The Age of Cyberpunk

A personal perspective from an enthusiast

Posted May, 2021

Overview

A long, long time ago, long before “futurist” was a job title, back when “disruptor” was a label for school kids behaving badly rather than the war-cry of the techno-elite, when information still flowed at the speed of the spoken word, and only diseases went viral, before the “information superhighway” was a glimmer of foresightful, the United States Secret Service raided a role-playing game company that had wandered into the electronic frontier. While most of us spend our day’s farming video clips and social networks in walled gardens, some still hear the whispers of that frontier beaconing today. But back then, the frontier was just being opened by the first home computers, and a few souls had started to imagine where it was taking us. One of the memes that emerged was “cyberpunk”.

At it’s root, cyberpunk is a sub-field of hard science-fiction literature where the world-building focused on how technology transitions (particularly what we call today ‘the internet’, but also virtual reality, biotech, and environmentalism) change society, often with a tragic/dystopian consequences. The archetypal cyberpunk setting was a gritty urban landscape where the line between man and machine had begun to blur. The name itself invoked the fusion of Norbert Weiner’s science of mechanization, “cybernetics”, with the vigorous anti-establishment ethos of urban punk-rock music. This is reflected in the visuals of films “Blade runner” (1982, built on Philp K. Dick’s ‘Do Androids Dream of Electric Sheep?’), “Robocop” (1987), “Akira” (1988), “Total recall” (1990), and “Ghost in the Shell” (1995). But the literature of the cyberpunk genre was more diverse. The manifesto of this “movement” was written by Bruce Sterling in the preface to the short-story anthology Mirror Shades (1988). There, he describes it as a descendant of anti-nuclear “New Wave Sci-Fi” from the 1960-70s (J.G Ballard, Ursula Le Guin, Philip Jose Farmer, …). Beyond the “Cyberpunk – 2077” iconography, some stories have fantasy and time-travel elements, and some of the settings are more optimistic than pessimistic.

While cyberpunk continues on as a genre, the authors of it’s golden age made unique contributions to hard sci-fi. Their world-building speculatively envisioned the future in the near term (30-50 years out), close enough that we can now actually see how well the authors did. In hindsight, we might say the works of this period accomplishments three things:

  1. They envisioned how future society would be reshaped by looming technological revolutions. Usually this was digital (great line in “When Gravity Falls” where the main character says ‘Computers are as common as washing machines these days.’) but it can be related to genetic engineering, nanotech, drugs, or reshaping the mind (i.e. Vacuum Flowers, Diamond Age, etc. This is, in my mind, the greatest accomplishment of this genre. It is so staggeringly hard to guess the multi-dimensional implications of something like a computer or the internet. Our reality still defied these authors but there are plenty of moments when I was stunned by how close they came to describing some aspect of actual life in the 21st century.

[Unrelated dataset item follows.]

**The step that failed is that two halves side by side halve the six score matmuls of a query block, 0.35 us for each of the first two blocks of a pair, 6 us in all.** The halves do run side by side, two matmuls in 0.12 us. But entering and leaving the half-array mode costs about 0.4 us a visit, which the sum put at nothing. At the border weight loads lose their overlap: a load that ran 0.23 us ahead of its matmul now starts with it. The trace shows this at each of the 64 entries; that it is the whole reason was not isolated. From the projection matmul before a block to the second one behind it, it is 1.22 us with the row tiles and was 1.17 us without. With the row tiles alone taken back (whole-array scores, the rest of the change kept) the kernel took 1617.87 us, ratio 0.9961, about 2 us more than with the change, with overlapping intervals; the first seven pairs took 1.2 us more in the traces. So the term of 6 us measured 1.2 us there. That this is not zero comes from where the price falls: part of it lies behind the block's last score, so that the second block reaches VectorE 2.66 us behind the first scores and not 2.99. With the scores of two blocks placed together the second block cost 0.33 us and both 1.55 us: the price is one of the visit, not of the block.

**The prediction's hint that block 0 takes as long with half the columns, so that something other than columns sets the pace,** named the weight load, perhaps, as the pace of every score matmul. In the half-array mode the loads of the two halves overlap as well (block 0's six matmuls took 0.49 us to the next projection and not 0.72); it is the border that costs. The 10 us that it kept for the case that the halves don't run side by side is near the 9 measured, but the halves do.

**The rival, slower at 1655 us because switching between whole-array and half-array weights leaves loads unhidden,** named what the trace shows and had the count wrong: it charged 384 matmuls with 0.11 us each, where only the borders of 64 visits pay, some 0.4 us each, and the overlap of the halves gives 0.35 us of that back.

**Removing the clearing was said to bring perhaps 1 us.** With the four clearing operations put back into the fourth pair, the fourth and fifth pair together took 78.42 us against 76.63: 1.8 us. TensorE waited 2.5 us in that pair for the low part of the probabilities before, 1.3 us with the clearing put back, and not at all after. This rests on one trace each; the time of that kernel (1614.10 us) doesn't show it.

  2. They took a crack at what a post-Cold War world might look like. Some older sci-fi feels to me like it presumed that the cold war would just last forever or somehow just be “solved,” probably because the author wanted to get to the cool stuff in space (looking at you Arthur C. Clarke). Most cyberpunk books presume that history moved to another stage. The various scenarios included all-out war, the collapse of both sides and rise of a third power, a mutual peace that transformed both countries, or the replacement of states by corporations and cities. A cool corollary to this was the rising influence of non-Western powers, usually Japan. That kind of feels flat now given how Japan fizzled in the 1990s, but the idea of a rising Asia is pretty spot on. Either way, it is both bold and accurate to presume that history wouldn’t just stay static for decade after decade.

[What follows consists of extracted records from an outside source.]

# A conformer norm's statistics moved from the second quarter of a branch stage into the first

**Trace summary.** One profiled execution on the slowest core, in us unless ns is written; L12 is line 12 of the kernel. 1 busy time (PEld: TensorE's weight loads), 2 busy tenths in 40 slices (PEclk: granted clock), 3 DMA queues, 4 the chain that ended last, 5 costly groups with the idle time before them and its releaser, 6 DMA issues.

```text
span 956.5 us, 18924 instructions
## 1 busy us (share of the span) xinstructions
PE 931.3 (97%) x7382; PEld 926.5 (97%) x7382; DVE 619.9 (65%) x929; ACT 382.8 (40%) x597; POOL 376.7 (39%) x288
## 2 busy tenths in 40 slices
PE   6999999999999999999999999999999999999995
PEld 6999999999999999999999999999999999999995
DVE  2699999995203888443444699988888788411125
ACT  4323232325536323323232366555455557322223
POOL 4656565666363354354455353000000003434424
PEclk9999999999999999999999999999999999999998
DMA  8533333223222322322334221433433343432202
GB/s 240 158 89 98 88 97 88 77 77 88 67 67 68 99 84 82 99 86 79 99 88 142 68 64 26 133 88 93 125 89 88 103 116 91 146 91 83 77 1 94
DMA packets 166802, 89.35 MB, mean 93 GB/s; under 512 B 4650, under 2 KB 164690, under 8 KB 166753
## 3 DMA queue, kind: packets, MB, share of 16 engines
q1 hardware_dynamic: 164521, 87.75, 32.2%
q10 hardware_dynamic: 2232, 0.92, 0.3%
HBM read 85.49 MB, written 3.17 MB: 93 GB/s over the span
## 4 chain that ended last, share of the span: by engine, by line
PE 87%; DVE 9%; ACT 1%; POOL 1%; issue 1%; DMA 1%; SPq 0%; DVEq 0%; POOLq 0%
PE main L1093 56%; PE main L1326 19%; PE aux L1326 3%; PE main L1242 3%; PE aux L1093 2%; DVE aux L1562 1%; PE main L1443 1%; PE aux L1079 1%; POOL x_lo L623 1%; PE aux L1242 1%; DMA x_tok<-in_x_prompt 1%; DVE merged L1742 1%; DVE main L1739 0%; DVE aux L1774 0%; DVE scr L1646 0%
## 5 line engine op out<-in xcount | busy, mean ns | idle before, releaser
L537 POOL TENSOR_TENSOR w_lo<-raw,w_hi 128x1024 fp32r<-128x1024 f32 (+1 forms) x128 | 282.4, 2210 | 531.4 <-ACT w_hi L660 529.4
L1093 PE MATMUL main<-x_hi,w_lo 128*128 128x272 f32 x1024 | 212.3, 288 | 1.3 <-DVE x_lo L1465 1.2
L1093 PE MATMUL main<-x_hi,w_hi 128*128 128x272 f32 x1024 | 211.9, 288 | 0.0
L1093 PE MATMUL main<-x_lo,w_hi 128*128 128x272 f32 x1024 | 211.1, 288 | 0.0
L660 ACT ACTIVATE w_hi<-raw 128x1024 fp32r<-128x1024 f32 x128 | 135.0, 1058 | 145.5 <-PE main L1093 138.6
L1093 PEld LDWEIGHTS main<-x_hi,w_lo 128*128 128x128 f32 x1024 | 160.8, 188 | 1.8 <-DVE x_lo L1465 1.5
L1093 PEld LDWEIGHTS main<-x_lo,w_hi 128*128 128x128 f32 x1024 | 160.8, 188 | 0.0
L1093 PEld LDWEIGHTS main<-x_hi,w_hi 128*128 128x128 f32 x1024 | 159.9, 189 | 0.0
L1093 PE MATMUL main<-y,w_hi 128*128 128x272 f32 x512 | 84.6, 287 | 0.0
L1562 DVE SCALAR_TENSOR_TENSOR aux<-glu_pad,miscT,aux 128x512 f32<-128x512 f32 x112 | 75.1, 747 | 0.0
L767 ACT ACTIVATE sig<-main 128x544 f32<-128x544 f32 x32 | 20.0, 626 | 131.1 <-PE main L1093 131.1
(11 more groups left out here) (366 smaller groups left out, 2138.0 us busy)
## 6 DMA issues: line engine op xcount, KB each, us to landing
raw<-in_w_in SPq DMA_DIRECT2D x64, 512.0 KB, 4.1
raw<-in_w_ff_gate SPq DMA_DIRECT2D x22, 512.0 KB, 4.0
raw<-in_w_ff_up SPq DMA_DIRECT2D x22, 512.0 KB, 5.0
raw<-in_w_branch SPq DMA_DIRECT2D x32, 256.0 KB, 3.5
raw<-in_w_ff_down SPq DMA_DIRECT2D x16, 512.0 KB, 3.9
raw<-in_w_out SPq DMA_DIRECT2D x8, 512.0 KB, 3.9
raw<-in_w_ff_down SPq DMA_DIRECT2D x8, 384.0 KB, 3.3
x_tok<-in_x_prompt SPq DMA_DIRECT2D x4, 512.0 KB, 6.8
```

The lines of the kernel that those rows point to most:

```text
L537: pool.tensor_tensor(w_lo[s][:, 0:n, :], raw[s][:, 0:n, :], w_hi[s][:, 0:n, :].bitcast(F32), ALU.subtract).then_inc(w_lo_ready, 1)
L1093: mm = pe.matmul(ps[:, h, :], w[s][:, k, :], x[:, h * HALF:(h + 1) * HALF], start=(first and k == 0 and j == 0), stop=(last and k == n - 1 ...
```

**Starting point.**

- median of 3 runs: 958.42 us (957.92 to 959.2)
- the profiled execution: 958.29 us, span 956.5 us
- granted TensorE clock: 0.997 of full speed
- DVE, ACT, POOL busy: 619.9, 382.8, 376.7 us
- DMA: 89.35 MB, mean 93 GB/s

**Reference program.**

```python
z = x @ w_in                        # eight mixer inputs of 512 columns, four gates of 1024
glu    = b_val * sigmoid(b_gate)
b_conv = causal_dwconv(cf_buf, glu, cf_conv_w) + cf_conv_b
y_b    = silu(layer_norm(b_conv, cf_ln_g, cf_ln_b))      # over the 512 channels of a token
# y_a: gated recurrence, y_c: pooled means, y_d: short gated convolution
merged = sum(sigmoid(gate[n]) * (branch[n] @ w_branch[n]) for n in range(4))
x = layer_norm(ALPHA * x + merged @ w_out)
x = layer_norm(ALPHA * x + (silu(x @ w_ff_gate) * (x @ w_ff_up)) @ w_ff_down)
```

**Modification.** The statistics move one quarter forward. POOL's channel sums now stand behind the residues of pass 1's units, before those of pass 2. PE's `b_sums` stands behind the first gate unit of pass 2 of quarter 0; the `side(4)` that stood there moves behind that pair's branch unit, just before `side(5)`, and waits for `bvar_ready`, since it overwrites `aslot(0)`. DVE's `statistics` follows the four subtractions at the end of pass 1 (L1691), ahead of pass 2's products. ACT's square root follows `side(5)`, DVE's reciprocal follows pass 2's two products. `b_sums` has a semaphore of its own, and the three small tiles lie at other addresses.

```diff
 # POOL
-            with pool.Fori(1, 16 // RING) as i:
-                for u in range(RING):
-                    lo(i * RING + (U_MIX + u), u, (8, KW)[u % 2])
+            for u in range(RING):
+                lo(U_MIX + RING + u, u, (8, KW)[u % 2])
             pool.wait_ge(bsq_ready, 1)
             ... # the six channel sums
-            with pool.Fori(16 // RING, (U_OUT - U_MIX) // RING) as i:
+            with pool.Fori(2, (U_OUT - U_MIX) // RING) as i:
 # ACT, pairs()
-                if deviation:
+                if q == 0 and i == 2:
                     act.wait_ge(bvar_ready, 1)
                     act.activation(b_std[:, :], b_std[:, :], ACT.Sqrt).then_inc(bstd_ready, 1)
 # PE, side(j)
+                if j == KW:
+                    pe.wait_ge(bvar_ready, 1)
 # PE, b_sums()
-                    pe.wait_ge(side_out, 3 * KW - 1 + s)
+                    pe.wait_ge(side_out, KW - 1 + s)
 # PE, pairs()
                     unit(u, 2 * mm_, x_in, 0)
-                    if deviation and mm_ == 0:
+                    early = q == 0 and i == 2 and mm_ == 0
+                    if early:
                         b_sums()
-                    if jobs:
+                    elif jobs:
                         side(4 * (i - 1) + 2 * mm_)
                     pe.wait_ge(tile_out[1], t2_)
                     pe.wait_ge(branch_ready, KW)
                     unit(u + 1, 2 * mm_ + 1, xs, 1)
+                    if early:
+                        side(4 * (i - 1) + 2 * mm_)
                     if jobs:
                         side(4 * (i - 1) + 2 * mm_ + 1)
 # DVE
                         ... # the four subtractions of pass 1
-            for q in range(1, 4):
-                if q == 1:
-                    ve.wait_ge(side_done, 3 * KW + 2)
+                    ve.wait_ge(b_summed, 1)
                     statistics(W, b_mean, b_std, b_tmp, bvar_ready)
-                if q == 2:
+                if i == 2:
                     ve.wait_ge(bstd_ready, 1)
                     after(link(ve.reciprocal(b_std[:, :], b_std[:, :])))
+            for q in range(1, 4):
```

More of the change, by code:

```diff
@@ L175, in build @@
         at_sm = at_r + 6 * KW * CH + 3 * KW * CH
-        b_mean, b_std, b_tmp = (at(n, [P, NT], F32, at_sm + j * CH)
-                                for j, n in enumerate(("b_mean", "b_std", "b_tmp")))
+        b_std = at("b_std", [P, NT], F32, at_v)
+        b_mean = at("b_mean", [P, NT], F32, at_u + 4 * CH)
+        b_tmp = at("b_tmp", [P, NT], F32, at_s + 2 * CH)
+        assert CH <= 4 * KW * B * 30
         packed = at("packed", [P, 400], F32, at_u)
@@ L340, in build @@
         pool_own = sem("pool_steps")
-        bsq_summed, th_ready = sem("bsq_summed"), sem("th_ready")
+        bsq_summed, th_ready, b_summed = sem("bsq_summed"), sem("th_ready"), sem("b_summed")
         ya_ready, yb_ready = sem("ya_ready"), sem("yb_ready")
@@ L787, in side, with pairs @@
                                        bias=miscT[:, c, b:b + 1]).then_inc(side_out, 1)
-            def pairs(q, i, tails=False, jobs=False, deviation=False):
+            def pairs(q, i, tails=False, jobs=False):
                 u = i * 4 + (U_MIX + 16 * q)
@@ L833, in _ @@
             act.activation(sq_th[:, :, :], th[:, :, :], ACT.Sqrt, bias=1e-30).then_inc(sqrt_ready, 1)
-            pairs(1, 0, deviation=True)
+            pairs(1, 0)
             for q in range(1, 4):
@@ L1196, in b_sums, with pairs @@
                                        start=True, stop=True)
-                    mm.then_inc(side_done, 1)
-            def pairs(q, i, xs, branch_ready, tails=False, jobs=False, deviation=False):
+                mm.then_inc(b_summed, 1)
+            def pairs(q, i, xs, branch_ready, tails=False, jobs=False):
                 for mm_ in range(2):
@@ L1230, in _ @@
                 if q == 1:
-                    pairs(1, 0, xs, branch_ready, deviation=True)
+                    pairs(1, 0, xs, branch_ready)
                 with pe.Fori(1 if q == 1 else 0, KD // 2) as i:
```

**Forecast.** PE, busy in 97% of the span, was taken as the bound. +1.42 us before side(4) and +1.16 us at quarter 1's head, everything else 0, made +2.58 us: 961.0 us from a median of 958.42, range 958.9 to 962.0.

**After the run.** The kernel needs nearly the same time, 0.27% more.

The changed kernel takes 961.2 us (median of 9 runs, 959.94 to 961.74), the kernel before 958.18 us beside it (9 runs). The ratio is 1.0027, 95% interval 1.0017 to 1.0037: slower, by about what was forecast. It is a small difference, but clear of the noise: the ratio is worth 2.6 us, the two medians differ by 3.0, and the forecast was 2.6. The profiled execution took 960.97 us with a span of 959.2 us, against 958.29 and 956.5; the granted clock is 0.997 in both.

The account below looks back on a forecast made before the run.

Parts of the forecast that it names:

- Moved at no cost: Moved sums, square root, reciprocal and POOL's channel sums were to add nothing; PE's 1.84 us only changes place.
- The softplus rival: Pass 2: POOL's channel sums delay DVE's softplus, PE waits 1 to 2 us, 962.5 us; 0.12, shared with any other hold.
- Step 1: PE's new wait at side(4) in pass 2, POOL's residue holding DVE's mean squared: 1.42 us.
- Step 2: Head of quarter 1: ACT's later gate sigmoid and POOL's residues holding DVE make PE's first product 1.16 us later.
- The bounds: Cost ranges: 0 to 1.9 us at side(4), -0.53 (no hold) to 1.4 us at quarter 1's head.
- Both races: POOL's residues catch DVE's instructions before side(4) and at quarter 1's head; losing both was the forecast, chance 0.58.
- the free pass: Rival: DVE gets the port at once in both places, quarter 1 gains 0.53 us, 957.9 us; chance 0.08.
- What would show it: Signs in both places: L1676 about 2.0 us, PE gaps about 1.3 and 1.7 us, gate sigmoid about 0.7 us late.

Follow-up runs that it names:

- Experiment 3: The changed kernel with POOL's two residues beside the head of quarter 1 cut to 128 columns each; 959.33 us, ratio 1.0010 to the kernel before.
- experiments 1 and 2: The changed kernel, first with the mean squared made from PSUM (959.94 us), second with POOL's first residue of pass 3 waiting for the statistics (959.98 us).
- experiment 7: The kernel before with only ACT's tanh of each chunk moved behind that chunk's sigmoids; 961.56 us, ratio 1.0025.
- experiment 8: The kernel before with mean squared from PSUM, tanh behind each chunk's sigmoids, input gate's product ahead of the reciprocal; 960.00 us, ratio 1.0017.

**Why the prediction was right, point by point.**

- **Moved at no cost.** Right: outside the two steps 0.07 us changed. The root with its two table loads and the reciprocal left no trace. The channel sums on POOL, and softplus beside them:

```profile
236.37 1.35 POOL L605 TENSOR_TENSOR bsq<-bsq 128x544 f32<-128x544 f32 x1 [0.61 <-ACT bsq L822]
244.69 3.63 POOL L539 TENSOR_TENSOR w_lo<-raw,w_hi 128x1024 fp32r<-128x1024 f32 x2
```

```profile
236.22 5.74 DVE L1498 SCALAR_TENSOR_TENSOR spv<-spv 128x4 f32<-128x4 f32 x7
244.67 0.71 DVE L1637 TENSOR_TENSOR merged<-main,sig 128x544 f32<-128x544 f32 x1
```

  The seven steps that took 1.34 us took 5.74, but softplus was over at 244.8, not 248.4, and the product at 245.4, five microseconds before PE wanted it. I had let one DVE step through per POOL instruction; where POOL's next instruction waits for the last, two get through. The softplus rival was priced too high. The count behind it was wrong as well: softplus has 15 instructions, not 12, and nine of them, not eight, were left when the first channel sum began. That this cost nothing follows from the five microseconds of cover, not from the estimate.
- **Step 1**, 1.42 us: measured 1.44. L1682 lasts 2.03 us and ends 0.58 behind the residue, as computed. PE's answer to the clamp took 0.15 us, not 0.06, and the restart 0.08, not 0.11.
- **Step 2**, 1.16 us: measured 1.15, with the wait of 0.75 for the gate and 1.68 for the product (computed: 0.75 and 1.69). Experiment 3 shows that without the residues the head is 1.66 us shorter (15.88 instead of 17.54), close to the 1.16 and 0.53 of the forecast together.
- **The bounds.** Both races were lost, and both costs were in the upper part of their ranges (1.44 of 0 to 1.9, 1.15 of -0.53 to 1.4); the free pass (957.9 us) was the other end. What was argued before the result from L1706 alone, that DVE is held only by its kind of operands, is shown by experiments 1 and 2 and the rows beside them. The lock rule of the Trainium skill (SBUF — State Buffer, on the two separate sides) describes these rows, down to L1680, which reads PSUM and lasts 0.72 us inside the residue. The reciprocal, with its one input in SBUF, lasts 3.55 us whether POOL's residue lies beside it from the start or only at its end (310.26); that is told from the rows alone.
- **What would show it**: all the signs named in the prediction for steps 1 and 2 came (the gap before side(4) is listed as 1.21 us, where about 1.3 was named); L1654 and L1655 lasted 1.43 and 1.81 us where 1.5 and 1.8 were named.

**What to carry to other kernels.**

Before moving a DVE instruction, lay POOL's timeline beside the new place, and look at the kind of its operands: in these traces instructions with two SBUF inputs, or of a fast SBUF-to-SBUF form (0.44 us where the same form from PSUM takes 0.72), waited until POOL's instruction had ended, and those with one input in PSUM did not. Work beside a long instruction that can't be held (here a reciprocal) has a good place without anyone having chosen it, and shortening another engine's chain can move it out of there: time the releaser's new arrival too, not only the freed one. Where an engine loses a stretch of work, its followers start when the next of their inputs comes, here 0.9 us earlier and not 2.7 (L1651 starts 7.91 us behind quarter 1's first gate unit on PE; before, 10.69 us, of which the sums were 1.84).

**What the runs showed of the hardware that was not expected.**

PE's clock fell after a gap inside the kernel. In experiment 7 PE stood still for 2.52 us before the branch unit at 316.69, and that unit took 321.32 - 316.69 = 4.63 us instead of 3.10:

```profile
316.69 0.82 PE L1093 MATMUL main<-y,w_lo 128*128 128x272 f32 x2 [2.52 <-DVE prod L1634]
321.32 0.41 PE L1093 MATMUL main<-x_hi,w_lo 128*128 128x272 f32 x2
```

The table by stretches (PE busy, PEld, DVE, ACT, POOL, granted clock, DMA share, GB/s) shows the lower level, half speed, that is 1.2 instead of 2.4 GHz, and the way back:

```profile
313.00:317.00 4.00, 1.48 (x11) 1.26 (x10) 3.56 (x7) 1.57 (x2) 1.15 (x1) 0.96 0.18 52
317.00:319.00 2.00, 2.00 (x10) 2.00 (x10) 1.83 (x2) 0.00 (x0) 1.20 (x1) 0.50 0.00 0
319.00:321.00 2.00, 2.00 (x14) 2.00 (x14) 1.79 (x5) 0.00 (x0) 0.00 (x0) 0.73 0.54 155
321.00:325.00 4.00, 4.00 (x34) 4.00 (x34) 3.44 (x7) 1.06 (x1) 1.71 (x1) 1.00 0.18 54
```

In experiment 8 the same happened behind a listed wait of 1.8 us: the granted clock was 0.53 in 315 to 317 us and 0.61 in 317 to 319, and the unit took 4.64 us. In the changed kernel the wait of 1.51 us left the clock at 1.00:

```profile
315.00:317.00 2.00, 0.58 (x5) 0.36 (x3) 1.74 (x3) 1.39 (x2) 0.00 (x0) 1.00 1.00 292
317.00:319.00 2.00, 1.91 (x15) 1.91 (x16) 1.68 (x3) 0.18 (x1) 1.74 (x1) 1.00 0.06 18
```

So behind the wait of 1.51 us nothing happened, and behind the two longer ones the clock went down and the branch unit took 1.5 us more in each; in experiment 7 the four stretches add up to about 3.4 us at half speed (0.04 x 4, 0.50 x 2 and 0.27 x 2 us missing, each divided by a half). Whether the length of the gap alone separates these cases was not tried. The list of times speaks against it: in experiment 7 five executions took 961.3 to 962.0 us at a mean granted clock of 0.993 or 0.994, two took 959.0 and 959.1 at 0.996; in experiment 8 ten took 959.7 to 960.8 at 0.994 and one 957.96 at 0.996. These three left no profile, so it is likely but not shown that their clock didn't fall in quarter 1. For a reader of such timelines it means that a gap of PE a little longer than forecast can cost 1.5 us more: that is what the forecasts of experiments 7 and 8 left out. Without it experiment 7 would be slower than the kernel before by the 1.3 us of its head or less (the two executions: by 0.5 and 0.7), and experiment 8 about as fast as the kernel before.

  3. They accurately predicted that the future would be defined by haves and have nots. This is the “punk” in cyber-punk. The perspective of these stories is often from an outsider who is using technology for their own purposes and feels very influence by the hacker ethos of the 1980s. This theme is such a huge part of our daily lives now that it’s easy to overlook how smart it would be to predict in the 1980s or 1990s that the world was headed towards something like a new Gilded Age rather than something more equitable.